Carleton Student Wrongfully Lost $11,000 to Canada Revenue
It’s that dreaded time of year again, tax season, and one Carleton University PhD student has a little more resentment than the rest of us against, you guessed it, Canada Revenue Agency.
In 2010, Heather Gilberds was awarded more than $45,000 in scholarships. The Ottawa resident has been fighting a battle against Canada Revenue ever since. Being a full-time student, she was not required to pay tax on her scholarship money, but a mistake of not filing the right form got the CRA hot on her trail.
Gilberds returned to H&R Block, where she initially filed her taxes, four or five times in the following years to file the correct form and to have her case reassessed. The CRA insisted that she owed them $11,000 in taxes for the scholarships she got, claiming that she hadn’t sent in the proper form or that they hadn’t received it.

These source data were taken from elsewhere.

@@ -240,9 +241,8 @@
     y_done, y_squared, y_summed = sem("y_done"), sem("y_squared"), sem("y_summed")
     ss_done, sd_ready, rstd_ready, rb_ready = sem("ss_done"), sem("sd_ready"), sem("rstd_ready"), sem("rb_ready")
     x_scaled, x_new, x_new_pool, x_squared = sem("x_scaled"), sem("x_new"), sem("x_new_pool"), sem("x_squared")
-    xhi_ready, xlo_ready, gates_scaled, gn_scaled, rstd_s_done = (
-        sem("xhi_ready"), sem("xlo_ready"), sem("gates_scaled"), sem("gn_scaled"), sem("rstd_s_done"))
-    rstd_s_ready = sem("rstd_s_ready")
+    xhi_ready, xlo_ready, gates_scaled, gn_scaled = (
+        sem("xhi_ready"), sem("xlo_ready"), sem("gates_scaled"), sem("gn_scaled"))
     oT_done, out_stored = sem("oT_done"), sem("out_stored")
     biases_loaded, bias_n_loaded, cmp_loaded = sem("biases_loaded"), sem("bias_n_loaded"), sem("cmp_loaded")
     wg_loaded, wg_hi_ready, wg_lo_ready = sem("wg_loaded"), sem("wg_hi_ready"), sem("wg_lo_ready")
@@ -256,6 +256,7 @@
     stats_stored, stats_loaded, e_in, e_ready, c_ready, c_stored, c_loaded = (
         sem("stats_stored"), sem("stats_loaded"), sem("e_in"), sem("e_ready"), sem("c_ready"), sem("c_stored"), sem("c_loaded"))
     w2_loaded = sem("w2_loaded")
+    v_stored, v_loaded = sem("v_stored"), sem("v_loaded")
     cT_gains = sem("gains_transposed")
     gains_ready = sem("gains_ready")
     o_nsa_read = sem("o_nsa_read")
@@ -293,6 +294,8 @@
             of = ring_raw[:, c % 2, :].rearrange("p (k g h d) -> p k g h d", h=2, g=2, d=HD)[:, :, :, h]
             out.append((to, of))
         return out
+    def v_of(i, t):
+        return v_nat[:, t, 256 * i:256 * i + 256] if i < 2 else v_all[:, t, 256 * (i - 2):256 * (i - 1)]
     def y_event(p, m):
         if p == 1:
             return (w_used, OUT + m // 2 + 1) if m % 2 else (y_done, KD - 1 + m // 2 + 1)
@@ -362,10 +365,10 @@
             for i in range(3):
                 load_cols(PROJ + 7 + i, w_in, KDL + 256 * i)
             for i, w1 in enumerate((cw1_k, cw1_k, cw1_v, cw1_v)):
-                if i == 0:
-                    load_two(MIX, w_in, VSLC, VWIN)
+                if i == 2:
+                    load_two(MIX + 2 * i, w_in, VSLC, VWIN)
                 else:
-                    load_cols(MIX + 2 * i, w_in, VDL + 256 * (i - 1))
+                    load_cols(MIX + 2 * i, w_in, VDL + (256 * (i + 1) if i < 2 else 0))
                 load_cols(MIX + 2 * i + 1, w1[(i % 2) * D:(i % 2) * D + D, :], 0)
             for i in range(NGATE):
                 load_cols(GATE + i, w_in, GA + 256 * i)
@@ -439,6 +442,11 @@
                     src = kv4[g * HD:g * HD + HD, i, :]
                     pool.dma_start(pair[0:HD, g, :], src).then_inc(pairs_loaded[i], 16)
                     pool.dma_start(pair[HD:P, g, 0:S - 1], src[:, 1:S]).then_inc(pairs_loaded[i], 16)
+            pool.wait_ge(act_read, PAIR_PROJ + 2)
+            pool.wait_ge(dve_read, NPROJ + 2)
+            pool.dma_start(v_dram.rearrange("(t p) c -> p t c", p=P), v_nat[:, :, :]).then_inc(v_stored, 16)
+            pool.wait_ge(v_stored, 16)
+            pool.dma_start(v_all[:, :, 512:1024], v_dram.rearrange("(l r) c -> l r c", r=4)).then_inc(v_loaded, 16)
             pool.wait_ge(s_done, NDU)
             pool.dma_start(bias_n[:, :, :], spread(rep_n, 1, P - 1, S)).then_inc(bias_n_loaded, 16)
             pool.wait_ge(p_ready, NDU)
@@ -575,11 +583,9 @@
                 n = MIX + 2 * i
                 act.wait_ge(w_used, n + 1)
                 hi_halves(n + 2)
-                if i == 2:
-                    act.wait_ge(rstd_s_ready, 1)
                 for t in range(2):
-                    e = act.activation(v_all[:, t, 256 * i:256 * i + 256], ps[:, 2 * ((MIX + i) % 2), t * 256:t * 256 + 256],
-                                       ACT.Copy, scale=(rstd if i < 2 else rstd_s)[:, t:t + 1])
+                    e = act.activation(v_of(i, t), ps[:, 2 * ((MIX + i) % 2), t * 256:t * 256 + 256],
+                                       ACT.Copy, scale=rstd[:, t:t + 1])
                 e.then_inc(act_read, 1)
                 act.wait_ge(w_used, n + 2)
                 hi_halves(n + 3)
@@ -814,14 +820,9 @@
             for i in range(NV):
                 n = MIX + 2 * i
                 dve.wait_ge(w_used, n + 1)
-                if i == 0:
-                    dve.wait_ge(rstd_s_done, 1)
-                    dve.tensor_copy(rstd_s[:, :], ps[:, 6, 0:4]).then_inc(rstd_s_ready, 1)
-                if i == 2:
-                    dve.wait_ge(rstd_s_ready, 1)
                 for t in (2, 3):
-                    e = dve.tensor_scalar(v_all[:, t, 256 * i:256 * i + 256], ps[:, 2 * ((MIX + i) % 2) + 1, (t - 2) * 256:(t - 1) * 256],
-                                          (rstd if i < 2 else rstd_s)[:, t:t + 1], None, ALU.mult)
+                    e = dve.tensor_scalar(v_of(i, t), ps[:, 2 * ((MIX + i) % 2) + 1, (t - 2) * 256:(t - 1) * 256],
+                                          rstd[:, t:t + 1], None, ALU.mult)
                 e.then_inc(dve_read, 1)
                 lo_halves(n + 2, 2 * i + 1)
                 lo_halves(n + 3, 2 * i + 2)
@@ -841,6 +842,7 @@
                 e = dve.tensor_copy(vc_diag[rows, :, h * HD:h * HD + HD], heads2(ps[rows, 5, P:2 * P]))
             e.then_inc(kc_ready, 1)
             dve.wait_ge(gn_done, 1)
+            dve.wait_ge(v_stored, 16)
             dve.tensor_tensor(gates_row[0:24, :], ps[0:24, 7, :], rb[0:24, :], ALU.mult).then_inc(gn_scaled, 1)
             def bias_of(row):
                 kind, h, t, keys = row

Fast forward to 2013, and Gilberds got another notice which she took to the senior manager at the H&R Block branch she was dealing with. This time, she thought the case was resolved and her troubles were over. Two weeks later, $11,000 went missing from her bank account.
In a case described as ‘outrageous’ by the H&R Block manager, Gilberds was informed by her bank that Canada Revenue Agency withdrew the money from her savings account by way of a legal demand payment.
The next step, Gilberds says, will be to speak to a tax lawyer to see what remedial action she can take. Documentation proves that she filed the correct form several times since the beginning of her case and the CRA is now reassessing her file for the sixth time!
When questioned, the CRA said…you guessed it again…‘they cannot comment on specific cases.’